I’ve been working on my to-do list with a section at a time & doing my best to actually complete something.  I am the biggest culprit of starting 1000 things and not finishing ANY of them.  I’ve accomplished SOOOOO much that I’m starting to scare myself.  (There are no longer piles of mail & misc items on my message center or kitchen island!!)  My laundry is manageable and we are no longer living out of laundry baskets.

My biggest hurdle of all…. spending money on organizational items and actually pulling the trigger on decor items for the house.  I always think I can find a cheaper way OR I’ll make something myself.  Who am I kidding?  I am soooo my father’s daughter & will spend a dime to save a nickel.  It’s so dumb & I drive myself crazy.  But this week I changed that.  I went shopping, spent probably way too much money (but I seriously kicked ass on the deals, no kidding!  I may have spent some change but I still refused to buy anything that wasn’t on clearance!)  but I got so much stuff this house desperately needed AND I got over half of it up and/or put away.  This has never happened in the history of the world for me.  It’s incredibly fulfilling that I can’t believe it.  I don’t think I’ll be able to do it again for  a very long time but it was fun!

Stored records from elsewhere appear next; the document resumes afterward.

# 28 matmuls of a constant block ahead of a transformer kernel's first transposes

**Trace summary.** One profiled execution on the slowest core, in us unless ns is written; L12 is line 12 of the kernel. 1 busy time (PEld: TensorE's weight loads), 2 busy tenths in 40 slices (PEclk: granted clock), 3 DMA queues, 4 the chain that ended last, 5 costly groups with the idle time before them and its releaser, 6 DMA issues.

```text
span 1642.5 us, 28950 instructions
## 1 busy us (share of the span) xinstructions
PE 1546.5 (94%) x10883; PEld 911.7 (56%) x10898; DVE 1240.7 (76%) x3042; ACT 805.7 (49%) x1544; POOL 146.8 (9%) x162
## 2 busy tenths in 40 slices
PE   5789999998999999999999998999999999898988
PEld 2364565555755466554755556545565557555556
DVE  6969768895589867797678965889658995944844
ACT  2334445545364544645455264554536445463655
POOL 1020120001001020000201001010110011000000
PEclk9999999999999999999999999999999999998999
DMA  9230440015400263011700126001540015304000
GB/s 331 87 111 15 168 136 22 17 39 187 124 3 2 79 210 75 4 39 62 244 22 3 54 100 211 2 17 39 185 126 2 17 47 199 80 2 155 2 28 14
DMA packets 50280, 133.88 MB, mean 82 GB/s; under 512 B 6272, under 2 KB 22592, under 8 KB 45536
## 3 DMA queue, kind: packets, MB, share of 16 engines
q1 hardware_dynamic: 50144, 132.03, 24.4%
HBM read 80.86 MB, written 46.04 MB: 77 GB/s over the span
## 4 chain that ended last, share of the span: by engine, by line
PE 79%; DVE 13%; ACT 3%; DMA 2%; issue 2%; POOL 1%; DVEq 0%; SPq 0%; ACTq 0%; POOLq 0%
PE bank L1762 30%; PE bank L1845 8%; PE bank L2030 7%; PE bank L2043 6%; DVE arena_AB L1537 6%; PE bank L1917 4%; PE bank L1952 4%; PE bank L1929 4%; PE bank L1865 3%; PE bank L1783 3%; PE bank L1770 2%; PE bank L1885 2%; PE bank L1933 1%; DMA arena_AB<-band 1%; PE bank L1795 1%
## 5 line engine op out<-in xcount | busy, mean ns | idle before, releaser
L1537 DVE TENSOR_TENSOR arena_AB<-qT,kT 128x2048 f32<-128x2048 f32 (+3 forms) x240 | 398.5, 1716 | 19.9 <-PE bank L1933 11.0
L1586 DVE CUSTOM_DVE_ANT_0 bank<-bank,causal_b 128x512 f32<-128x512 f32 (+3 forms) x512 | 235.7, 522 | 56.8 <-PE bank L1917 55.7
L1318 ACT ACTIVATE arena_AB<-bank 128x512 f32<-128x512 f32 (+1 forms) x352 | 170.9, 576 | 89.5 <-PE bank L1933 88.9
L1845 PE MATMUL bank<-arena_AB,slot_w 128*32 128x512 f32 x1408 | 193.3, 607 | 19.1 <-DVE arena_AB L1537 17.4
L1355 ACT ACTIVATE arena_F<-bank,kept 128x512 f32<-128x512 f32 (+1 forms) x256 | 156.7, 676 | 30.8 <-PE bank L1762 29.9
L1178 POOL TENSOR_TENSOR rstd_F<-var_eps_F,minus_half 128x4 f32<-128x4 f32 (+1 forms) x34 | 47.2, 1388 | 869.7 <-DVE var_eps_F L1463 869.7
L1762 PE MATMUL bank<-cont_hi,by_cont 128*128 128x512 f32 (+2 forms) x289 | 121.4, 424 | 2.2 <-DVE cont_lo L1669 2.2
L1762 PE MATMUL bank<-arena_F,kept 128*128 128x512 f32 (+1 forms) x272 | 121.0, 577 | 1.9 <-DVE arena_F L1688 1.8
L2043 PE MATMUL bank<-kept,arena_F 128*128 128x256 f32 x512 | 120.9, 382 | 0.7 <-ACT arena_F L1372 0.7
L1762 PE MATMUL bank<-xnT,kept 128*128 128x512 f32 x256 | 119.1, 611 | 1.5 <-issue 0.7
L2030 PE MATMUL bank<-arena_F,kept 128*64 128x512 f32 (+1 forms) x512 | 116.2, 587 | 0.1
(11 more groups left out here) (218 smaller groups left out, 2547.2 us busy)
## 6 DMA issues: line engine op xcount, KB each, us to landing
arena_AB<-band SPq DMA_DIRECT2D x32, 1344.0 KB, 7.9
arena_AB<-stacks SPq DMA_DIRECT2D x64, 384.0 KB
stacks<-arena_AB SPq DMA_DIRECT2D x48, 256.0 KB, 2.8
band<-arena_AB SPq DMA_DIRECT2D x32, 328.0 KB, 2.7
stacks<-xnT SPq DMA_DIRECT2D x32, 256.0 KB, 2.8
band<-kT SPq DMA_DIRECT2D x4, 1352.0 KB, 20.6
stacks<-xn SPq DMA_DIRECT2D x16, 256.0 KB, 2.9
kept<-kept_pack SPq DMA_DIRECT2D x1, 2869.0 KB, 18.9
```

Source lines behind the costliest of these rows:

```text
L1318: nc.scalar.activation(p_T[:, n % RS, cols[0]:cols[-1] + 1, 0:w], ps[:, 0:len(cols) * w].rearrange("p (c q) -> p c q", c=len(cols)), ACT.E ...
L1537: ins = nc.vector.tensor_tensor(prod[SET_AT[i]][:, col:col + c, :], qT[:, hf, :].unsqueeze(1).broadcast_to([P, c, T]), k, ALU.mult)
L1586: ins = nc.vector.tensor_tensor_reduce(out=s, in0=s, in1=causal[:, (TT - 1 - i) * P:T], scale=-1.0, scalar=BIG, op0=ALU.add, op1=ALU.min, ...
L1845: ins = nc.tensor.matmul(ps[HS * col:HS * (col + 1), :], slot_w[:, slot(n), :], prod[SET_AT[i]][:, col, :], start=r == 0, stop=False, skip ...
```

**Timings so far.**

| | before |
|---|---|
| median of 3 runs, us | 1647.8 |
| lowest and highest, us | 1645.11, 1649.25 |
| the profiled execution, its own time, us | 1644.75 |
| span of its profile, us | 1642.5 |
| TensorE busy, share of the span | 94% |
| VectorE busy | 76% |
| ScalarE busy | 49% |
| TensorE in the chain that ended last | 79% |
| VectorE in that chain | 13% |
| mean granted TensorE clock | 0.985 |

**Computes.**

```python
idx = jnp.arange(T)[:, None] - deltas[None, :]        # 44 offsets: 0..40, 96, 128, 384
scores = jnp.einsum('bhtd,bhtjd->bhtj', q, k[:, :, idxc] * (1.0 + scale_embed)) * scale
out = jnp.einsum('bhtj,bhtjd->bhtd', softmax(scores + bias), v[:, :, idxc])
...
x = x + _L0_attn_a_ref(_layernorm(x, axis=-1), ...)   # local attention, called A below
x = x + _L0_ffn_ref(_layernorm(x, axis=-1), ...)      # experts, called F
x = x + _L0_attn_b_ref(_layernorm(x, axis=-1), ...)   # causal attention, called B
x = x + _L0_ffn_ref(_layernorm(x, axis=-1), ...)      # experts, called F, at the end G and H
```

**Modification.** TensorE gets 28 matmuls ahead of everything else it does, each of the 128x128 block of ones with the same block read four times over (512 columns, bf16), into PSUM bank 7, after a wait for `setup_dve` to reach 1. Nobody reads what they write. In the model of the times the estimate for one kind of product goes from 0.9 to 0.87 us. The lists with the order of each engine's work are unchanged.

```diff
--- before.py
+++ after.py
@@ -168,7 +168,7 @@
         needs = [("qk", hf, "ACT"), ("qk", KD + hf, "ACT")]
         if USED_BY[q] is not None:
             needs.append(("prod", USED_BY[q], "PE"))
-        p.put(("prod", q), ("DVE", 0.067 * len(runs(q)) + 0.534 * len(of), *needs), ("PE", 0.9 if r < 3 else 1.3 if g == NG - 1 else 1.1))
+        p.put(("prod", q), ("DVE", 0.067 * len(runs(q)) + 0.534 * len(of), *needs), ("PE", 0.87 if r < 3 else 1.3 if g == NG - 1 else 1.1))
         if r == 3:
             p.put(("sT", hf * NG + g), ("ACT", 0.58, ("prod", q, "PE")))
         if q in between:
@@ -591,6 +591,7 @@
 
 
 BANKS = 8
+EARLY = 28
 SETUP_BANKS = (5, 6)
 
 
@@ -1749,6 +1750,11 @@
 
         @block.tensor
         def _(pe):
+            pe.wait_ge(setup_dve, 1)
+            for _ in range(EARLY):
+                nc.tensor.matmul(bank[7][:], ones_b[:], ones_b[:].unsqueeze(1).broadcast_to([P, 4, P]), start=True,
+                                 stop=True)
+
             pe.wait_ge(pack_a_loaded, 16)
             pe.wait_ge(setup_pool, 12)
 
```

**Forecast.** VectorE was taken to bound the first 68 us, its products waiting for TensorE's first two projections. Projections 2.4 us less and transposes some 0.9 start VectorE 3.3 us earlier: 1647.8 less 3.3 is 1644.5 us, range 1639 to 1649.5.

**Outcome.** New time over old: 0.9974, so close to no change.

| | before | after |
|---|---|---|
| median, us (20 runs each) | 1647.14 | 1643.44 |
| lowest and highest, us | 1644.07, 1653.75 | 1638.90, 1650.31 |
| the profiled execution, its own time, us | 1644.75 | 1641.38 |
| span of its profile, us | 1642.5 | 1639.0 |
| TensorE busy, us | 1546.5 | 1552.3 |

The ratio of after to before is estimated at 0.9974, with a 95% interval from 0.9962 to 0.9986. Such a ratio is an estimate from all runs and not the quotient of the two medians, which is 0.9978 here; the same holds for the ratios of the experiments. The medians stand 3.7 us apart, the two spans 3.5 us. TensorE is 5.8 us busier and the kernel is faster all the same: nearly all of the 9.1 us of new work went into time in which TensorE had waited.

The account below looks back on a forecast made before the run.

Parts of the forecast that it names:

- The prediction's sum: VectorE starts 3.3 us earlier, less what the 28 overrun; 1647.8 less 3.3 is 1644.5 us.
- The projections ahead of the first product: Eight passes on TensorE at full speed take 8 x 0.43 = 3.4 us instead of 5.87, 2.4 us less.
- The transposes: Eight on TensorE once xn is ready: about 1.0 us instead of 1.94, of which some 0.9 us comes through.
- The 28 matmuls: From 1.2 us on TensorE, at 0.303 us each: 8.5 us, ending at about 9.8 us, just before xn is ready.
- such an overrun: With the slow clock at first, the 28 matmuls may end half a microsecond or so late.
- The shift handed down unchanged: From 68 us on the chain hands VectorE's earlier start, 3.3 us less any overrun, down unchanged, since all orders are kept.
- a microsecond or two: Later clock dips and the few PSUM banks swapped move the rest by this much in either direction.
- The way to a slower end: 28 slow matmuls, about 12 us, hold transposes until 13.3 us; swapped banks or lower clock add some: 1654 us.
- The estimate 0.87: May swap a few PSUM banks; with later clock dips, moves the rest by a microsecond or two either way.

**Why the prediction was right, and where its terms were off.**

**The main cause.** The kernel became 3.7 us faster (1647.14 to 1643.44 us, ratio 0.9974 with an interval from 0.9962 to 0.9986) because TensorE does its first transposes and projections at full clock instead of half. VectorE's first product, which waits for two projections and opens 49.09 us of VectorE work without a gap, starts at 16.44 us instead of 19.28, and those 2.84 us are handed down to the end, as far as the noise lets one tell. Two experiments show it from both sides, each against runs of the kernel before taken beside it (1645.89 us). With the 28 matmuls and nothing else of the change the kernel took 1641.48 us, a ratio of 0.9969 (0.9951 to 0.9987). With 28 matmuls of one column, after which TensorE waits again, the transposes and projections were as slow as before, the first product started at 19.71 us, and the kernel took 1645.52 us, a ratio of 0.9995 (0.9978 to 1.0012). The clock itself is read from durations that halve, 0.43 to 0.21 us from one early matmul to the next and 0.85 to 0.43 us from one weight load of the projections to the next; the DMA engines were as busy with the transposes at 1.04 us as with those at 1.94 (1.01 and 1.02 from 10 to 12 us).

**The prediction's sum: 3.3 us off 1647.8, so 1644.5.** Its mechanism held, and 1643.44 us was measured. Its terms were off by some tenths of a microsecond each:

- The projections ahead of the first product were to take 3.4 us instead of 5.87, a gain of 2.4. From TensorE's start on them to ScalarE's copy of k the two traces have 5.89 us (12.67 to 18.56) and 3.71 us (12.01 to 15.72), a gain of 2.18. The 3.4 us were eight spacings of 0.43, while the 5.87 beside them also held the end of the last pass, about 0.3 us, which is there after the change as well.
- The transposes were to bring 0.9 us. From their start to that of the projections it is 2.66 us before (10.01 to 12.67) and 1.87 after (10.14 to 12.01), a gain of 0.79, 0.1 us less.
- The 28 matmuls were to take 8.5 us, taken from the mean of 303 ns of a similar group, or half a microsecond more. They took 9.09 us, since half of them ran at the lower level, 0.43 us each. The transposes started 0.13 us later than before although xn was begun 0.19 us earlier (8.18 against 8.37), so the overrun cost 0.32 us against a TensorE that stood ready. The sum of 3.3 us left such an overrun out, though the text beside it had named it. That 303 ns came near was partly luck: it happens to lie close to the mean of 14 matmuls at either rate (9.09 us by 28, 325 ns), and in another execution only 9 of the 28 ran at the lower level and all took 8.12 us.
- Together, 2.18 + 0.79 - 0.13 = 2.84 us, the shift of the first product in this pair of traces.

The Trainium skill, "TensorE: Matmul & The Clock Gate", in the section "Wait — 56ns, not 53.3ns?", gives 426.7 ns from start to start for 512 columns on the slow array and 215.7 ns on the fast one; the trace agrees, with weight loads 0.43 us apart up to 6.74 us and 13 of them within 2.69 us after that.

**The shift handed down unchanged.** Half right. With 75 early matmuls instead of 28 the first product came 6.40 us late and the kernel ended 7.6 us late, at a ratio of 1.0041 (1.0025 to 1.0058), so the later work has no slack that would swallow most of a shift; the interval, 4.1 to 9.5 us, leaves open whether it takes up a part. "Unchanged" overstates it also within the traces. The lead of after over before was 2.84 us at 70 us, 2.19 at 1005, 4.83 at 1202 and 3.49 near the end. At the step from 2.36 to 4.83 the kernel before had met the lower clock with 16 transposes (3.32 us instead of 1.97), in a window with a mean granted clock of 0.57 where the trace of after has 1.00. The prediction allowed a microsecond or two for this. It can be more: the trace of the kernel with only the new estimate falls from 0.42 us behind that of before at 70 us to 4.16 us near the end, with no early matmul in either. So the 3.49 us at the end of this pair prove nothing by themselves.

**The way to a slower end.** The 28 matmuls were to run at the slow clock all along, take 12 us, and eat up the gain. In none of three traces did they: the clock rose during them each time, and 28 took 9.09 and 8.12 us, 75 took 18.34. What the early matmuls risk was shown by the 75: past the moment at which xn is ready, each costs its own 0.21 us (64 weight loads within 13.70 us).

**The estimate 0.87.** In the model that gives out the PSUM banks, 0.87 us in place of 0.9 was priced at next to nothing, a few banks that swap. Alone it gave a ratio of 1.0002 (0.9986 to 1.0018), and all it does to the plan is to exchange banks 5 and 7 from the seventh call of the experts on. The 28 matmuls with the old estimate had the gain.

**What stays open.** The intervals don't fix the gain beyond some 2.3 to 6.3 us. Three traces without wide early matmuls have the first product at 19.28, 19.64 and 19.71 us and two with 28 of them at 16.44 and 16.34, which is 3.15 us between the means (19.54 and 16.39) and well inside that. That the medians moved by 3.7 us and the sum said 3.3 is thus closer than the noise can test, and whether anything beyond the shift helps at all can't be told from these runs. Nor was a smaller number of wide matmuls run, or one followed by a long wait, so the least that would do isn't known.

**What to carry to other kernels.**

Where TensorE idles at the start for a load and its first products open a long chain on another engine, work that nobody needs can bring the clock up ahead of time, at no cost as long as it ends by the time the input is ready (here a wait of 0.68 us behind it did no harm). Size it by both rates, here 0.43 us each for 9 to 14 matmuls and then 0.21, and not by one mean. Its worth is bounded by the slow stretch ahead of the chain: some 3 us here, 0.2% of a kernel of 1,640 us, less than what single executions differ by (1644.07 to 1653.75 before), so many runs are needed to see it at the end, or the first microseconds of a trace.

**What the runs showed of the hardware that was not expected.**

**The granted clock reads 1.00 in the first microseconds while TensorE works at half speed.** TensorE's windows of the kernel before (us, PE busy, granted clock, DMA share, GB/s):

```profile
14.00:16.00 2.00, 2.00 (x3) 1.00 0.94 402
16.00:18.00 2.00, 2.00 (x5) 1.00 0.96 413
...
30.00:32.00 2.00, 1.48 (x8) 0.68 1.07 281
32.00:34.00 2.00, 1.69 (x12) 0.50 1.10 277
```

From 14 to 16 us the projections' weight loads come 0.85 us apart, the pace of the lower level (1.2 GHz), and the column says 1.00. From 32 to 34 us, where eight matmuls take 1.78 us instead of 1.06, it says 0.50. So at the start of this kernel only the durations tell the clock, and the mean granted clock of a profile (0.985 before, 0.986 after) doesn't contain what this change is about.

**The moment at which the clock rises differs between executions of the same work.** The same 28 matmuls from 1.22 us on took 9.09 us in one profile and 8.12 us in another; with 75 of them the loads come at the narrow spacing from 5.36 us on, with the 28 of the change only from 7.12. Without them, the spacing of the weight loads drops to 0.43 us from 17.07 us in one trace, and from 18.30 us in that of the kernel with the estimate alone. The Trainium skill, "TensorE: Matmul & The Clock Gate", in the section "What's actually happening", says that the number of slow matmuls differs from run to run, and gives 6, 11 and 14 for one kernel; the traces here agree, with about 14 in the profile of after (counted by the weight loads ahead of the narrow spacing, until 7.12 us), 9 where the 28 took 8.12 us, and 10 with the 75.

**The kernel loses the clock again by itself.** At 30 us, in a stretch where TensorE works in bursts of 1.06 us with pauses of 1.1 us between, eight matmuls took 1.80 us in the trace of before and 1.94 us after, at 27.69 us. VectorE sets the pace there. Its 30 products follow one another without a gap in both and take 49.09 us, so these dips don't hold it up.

Through all of this my family has been amazing!  I’ve never enjoyed my kids & husband more then I have this week.  I hope this feeling isn’t short lived because we’ve had the greatest week.  However, even if it is half as great, it will still be incredible.  I’ve been waiting to have a house of my own to decorate since I can’t remember when.  I’ve been waiting for the day when I had my own kids to cuddle, teach & mold for probably even longer.  These “things” have been in front of me for some time & the moments I’ve been waiting for have been coming and going.  It makes me most sad about the moments that are gone & the moments I’ve missed living in the past & trying to control the future.

Any other day I would spend my “free time” thinking about why I’ve been missing these moments & how and what I’m going to change to take advantage of my future.  But this day it’s different…. I’m not thinking about this.  I’ve let it all go.  Today my free time is spent enjoying my “me time”.  It’s never very long; 15 mins is about it.  But it’s mine.  I put everything aside for 15 min & reflect on the good things.  Any other day I would have been trying to figure out what I could to differently to be happy.  Today, I’ve decided that I’ll stop trying to create happiness & let the moments happens as they may.  Sure, we have rough days.  We have days where I really want to throw in the towel & scream at the top of my lungs.  But the most fabulous days out number those days so…. piss off Lou!

For me the past is gone.  I loved it and I hate it.  I’ve let go of the hate & regrets, sent out the forgiveness and moved on to the present.  And it’s fabulous here!